59 Patienten mit einer proliferativen Lupusnephritis wurden in die randomisierte, kontrollierte Studie eingeschlossen. Alle erhielten initial maximal 7 monatlich verabreichte Cyclophosphamidinfusionen (0.5-1.0 g pro Quadratmeter Körperoberfläche) als Induktionstherapie. Danach erfolgte die Randomisierung zu einem der folgenden 3 Therapieregimes: Cyclophosphamid i.v. alle 3 Monate, 1-3 mg/kgKG orales Azathioprin täglich oder 500-3000 mg orales Mycophenolat Mofetil täglich.
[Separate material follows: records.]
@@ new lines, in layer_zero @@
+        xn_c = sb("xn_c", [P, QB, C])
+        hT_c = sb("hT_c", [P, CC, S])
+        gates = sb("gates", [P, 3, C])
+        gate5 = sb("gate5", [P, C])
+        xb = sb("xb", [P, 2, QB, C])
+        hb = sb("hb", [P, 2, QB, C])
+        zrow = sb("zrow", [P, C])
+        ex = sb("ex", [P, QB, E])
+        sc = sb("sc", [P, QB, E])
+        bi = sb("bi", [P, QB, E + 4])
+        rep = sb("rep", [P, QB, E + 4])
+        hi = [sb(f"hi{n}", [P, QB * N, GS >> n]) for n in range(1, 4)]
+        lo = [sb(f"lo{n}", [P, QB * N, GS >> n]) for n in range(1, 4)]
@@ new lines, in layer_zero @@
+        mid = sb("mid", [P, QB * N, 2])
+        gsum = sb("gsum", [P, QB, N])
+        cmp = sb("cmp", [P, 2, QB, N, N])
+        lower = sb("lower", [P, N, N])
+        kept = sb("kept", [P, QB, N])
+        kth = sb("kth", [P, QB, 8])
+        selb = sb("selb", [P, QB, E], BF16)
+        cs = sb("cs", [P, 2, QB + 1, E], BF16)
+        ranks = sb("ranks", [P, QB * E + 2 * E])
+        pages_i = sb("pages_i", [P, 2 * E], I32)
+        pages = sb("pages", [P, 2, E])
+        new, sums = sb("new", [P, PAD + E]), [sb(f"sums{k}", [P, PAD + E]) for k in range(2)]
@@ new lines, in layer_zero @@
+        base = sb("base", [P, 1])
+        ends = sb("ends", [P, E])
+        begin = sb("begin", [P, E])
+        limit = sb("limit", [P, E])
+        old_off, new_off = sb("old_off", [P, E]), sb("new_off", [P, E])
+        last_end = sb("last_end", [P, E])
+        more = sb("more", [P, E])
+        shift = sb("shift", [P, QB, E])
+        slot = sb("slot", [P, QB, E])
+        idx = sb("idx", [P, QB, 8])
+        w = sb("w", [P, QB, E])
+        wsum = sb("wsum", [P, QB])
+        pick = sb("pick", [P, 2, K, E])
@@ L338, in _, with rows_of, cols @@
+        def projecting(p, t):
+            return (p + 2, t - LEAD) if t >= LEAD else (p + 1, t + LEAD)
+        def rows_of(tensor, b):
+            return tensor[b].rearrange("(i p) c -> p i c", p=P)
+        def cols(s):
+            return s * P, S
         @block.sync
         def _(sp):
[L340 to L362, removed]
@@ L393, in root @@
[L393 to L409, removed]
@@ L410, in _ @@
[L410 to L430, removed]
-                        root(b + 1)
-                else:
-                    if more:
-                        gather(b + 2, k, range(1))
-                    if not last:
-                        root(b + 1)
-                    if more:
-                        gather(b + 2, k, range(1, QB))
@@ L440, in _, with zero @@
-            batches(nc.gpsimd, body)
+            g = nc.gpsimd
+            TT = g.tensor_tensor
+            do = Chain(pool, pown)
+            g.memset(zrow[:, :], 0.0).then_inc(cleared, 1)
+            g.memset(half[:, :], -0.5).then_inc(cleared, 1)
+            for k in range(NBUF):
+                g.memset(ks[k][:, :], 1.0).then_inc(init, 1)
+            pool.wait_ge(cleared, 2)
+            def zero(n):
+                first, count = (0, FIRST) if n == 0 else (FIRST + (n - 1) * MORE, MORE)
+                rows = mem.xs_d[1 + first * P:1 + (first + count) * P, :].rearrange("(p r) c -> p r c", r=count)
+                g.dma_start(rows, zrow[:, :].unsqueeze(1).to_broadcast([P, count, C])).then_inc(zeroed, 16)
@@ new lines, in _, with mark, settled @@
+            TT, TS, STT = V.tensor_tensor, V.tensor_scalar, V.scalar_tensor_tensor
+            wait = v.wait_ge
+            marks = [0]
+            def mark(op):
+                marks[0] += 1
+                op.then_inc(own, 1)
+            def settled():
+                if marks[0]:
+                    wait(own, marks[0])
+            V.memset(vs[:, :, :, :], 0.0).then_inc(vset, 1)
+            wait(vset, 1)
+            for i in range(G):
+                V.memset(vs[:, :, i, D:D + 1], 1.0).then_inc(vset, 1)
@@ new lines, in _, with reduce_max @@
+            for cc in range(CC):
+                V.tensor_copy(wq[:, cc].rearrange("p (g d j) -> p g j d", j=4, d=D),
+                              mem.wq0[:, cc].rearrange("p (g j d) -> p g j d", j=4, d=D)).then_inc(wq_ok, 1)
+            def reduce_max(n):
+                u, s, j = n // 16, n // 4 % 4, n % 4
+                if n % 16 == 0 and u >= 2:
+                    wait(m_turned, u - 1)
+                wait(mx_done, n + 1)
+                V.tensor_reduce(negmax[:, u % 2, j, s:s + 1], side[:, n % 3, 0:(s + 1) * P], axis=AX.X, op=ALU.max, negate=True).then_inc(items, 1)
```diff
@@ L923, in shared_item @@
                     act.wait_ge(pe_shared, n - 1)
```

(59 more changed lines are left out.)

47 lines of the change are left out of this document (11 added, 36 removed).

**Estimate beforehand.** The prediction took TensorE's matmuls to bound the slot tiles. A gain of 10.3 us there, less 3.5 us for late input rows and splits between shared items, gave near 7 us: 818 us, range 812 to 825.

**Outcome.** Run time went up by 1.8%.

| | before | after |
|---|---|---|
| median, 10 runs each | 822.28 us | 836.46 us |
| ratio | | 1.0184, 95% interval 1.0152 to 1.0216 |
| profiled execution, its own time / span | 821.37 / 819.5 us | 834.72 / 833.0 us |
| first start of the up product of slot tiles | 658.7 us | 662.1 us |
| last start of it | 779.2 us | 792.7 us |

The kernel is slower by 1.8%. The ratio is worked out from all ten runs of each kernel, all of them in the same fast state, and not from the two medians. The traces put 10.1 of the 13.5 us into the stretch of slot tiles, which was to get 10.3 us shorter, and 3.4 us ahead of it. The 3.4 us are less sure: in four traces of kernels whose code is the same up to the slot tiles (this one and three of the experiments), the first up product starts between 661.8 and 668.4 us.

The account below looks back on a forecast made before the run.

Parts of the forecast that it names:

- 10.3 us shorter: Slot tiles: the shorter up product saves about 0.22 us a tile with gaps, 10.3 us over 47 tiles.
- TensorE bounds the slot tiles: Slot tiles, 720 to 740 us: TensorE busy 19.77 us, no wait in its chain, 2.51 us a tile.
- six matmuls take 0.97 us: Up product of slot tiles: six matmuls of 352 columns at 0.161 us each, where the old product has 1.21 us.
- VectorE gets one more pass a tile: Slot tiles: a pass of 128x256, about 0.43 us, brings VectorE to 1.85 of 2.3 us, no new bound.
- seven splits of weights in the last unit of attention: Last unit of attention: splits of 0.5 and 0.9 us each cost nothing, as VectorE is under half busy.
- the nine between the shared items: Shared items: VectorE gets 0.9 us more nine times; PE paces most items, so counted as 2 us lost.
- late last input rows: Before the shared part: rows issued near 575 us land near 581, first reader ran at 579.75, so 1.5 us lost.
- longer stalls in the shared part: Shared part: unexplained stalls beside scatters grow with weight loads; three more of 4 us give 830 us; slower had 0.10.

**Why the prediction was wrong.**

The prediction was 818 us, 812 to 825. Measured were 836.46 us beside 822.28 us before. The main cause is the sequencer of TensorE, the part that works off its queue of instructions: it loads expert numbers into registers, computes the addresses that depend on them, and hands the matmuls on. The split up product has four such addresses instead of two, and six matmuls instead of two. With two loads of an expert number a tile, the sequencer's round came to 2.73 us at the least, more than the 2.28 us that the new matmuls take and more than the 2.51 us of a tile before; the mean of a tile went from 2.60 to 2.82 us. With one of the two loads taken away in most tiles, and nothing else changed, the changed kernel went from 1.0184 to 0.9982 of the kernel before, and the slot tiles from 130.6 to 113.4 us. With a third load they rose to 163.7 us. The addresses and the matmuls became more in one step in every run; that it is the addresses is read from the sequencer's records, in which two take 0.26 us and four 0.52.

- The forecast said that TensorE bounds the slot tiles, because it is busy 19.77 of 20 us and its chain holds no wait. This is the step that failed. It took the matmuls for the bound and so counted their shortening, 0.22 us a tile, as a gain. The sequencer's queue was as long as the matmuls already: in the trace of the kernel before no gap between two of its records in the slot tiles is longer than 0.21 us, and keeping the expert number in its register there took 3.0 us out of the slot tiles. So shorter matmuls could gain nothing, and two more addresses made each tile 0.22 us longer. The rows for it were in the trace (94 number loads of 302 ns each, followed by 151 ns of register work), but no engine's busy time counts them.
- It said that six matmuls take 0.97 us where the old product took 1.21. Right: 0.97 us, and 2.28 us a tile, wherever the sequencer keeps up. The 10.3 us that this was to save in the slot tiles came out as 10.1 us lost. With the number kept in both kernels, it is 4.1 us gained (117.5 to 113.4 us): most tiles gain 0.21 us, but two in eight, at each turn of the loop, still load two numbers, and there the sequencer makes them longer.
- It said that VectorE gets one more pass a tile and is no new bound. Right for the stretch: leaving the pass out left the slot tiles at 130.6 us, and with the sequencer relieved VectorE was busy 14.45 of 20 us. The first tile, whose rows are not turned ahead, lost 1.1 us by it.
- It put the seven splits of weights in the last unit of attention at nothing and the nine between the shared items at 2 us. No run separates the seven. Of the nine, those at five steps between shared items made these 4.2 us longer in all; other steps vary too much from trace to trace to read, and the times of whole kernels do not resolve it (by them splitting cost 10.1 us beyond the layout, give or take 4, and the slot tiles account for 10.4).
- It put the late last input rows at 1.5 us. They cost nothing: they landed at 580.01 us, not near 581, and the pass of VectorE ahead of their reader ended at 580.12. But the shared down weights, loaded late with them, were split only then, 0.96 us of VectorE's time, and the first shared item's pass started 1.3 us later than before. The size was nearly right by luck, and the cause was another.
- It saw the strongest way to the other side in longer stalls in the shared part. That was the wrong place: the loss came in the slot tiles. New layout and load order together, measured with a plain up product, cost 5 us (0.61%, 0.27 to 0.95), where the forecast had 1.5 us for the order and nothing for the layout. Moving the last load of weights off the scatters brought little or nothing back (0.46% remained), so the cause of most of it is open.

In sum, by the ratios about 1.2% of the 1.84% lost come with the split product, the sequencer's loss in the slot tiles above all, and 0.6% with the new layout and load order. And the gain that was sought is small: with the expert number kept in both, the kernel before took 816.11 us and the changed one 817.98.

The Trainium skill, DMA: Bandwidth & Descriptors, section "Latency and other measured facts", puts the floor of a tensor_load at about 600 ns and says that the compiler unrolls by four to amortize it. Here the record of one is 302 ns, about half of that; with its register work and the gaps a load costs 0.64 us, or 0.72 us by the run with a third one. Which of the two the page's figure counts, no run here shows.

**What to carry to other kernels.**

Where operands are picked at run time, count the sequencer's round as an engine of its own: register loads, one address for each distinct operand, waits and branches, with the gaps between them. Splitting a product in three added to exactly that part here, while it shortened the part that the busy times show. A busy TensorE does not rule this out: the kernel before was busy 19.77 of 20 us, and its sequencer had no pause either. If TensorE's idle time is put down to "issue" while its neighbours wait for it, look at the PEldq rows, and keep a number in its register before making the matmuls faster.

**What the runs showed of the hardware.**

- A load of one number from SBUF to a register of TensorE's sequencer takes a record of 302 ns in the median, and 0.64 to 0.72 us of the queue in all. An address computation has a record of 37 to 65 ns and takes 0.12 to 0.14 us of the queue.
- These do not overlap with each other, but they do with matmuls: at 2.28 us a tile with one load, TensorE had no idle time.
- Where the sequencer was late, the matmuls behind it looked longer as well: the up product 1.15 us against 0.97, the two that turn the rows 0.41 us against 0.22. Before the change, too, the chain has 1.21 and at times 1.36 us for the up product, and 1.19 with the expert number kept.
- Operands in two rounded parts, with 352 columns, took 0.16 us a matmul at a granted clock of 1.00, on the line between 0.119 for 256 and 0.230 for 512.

Alle diese Therapien waren begleitet von Steroiden (0.5 mg/kgKG Prednison pro Tag) sowie Mesna und Granisetron Hydrochlorid gegen Nebenwirkungen. Der follow up betrug 25-30 Monate. Primärer Endpunkt war das Überleben des Patienten und der Niere. Sekundäre Endpunkte waren chronische Niereninsuffizienz und Nebenwirkungen.
Während der Erhaltungstherapie starben 5 Patienten, davon 4 in der Cyclophosphamidgruppe und 1 in der Mycophenolatgruppe. Die Überlebensrate war damit unter Azathioprin signifikant höher als unter Cyclophosphamid (p=0.02). Der kombinierte Endpunkt Tod oder chronische Niereninsuffizienz trat unter Azathioprin (p=0.009) und unter Mycophenolat (p=0.05) signifikant seltener auf als unter Cyclophosphamid. Nebenwirkungen wie Amenorrhoe, Infektionen, Nausea und Erbrechen waren in der Cyclophosphamidgruppe mit Abstand am häufigsten.
Konklusion der Autoren: Bei Patienten mit einer proliferativen Lupusnephritis scheint die Erhaltungstherapie mit Azathioprin oder Mycophenolat Mofetil nach Induktionstherapie mit Cyclophosphamid effektiver und sicherer zu sein als eine Langzeittherapie mit Cyclophosphamid.